When you run this fiddle in Firefox, you'll see:
checking
connected
Does not use TURN
This is because the example provides both a STUN and a TURN server. But when I modify the config to use TURN only with iceTransportPolicy: "relay", I see:
checking
connected
Uses TURN server: 10.252.73.50
Note that the turn server I use is behind a VPN, so it won't work for you, but feel free to modify the fiddle with your own server (just don't save it unless you want the info to become public!)
While I haven't tested with more than one turn server, as you can see the IP address shown matches the turn server configured, so it should be possible to tell which server is used using this approach.
// Turn server is on Mozilla's VPN.
var cfg = { iceTransportPolicy: "all", // set to "relay" to force TURN.
iceServers: [{ urls: "stun:stun.l.google.com:19302" },
{ urls: "turn:10.252.73.50",
username:"webrtc", credential:"firefox" }] };
var pc1 = new RTCPeerConnection(cfg), pc2 = new RTCPeerConnection(cfg);
pc1.onicecandidate = e => pc2.addIceCandidate(e.candidate);
pc2.onicecandidate = e => pc1.addIceCandidate(e.candidate);
pc2.oniceconnectionstatechange = () => log(pc2.iceConnectionState);
pc2.onaddstream = e => v2.srcObject = e.stream;
var findSelected = stats =>
[...stats.values()].find(s => s.type == "candidate-pair" && s.selected);
var start = () => navigator.mediaDevices.getUserMedia({ video: true })
.then(stream => pc1.addStream(v1.srcObject = stream))
.then(() => pc1.createOffer()).then(d => pc1.setLocalDescription(d))
.then(() => pc2.setRemoteDescription(pc1.localDescription))
.then(() => pc2.createAnswer()).then(d => pc2.setLocalDescription(d))
.then(() => pc1.setRemoteDescription(pc2.localDescription))
.then(() => waitUntil(() => pc1.getStats().then(s => findSelected(s))))
.then(() => pc1.getStats())
.then(stats => {
var candidate = stats.get(findSelected(stats).localCandidateId);
if (candidate.candidateType == "relayed") {
log("Uses TURN server: " + candidate.ipAddress);
} else {
log("Does not use TURN (uses " + candidate.candidateType + ").");
}
})
.catch(log);
var waitUntil = f => Promise.resolve(f())
.then(done => done || wait(200).then(() => waitUntil(f)));
var wait = ms => new Promise(resolve => setTimeout(resolve, ms));
var log = msg => div.innerHTML += msg +"<br>";
var failed = e => log(e +", line "+ e.lineNumber);
<video id="v1" width="108" height="81" autoplay></video>
<video id="v2" width="108" height="81" autoplay></video><br>
<button onclick="start()">Start!</button><br><div id="div"></div>
<script src="https://webrtc.github.io/adapter/adapter-latest.js"></script>
I wrote and tested the below piece of code, works in latest versions of both firefox and chrome, getConnectionDetails returns a promise which resolves to connection details:
function getConnectionDetails(peerConnection){
var connectionDetails = {}; // the final result object.

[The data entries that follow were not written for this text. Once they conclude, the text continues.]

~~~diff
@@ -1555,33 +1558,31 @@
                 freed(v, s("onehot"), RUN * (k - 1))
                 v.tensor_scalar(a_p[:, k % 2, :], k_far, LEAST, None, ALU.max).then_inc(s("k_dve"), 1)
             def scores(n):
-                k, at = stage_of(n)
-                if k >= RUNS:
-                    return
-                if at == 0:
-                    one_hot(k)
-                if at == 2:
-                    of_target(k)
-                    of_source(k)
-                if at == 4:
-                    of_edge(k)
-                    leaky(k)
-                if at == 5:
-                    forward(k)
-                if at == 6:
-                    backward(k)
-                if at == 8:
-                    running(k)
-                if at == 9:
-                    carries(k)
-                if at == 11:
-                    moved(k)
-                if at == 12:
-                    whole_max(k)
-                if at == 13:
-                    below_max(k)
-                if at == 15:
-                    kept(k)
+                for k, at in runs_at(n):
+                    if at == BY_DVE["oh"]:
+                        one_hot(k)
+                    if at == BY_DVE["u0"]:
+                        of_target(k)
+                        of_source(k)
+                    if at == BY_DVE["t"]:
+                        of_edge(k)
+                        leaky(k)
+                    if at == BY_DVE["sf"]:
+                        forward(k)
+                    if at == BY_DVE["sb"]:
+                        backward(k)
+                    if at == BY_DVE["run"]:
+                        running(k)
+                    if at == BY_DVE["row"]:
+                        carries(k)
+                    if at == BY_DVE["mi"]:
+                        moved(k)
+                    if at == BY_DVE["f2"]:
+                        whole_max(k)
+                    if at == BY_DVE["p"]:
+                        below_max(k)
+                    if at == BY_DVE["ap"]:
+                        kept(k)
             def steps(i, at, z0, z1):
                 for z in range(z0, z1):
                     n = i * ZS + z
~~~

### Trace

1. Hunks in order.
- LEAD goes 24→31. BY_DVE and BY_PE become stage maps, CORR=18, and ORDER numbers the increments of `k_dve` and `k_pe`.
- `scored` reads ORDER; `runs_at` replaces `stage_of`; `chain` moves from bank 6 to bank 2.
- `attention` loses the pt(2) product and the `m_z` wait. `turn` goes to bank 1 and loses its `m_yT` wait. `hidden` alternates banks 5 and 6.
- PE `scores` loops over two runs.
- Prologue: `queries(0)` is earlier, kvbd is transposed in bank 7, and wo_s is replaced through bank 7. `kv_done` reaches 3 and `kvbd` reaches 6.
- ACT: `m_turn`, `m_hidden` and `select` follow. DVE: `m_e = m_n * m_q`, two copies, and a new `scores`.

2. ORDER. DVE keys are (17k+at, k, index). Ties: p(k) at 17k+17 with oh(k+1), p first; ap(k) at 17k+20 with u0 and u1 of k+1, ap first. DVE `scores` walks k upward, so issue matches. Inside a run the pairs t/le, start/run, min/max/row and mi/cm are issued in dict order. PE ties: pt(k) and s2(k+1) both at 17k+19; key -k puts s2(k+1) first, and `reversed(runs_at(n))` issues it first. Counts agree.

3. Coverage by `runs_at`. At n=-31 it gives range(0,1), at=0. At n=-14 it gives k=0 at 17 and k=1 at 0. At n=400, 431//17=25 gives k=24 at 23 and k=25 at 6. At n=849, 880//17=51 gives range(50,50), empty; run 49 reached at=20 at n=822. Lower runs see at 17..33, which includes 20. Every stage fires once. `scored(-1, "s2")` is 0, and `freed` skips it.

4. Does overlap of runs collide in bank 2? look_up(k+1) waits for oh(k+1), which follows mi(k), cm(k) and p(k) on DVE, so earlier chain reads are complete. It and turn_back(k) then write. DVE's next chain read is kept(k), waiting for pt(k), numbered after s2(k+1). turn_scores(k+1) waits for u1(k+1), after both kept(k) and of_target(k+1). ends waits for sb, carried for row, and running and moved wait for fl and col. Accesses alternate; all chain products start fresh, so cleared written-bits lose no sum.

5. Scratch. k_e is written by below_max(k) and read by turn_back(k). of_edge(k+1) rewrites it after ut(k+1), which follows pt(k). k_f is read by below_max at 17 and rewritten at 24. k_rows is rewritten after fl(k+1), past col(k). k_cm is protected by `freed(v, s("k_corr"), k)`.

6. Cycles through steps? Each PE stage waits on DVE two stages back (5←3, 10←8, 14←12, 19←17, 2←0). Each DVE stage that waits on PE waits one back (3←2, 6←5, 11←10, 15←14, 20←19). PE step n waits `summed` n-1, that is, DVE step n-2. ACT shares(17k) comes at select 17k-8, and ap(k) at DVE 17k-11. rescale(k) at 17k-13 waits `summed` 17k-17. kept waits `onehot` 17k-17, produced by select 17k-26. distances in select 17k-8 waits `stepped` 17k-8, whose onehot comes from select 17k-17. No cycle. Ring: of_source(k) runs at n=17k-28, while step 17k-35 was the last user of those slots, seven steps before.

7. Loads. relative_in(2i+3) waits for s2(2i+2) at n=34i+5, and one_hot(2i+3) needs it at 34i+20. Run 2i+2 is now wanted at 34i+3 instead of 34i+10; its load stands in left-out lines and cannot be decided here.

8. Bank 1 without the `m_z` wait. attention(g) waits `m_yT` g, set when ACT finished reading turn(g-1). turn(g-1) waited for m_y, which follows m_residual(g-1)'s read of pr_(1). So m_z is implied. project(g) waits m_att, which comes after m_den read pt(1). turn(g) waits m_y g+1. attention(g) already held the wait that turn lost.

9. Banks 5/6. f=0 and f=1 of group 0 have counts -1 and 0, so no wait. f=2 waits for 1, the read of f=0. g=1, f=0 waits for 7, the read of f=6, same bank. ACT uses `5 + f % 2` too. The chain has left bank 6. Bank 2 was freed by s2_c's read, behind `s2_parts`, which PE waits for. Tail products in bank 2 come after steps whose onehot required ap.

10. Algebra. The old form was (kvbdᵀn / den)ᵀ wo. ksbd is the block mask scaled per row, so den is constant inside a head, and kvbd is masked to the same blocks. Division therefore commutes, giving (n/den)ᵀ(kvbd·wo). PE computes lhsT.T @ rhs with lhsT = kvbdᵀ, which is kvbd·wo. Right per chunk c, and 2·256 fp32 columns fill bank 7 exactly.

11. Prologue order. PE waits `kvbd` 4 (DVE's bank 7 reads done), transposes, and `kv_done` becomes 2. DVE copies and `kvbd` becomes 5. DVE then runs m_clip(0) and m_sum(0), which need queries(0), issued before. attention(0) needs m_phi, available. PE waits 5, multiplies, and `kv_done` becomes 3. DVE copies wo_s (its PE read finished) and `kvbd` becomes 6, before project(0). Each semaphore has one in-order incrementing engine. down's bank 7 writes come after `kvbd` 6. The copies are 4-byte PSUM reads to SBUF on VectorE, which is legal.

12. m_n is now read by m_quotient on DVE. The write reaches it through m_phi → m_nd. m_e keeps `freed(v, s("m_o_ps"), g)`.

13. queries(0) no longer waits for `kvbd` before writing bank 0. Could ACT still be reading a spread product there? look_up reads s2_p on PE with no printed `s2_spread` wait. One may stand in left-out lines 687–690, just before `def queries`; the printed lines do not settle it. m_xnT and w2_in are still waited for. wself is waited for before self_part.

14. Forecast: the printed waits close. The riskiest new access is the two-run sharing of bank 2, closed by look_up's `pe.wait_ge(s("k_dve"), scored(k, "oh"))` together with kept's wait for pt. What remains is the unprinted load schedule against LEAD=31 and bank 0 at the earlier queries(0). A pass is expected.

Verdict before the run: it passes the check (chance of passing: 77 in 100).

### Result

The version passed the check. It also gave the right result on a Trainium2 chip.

if(window.chrome){ // checking if chrome
var reqFields = [ 'googLocalAddress',
'googLocalCandidateType',
'googRemoteAddress',
'googRemoteCandidateType'
];
return new Promise(function(resolve, reject){
peerConnection.getStats(function(stats){
var filtered = stats.result().filter(function(e){return e.id.indexOf('Conn-audio')==0 && e.stat('googActiveConnection')=='true'})[0];
if(!filtered) return reject('Something is wrong...');
reqFields.forEach(function(e){connectionDetails[e.replace('goog', '')] = filtered.stat(e)});
resolve(connectionDetails);
});
});
}else{ // assuming it is firefox
return peerConnection.getStats(null).then(function(stats){
var selectedCandidatePair = stats[Object.keys(stats).filter(function(key){return stats[key].selected})[0]]
, localICE = stats[selectedCandidatePair.localCandidateId]
, remoteICE = stats[selectedCandidatePair.remoteCandidateId];
connectionDetails.LocalAddress = [localICE.ipAddress, localICE.portNumber].join(':');
connectionDetails.RemoteAddress = [remoteICE.ipAddress, remoteICE.portNumber].join(':');
connectionDetails.LocalCandidateType = localICE.candidateType;
connectionDetails.RemoteCandidateType = remoteICE.candidateType;
return connectionDetails;
});
}
}
I would like point out one thing, all these three methods fail in one scenario: two turn servers running from same machine on different ports, only reliable way I found was looking at the turn server logs.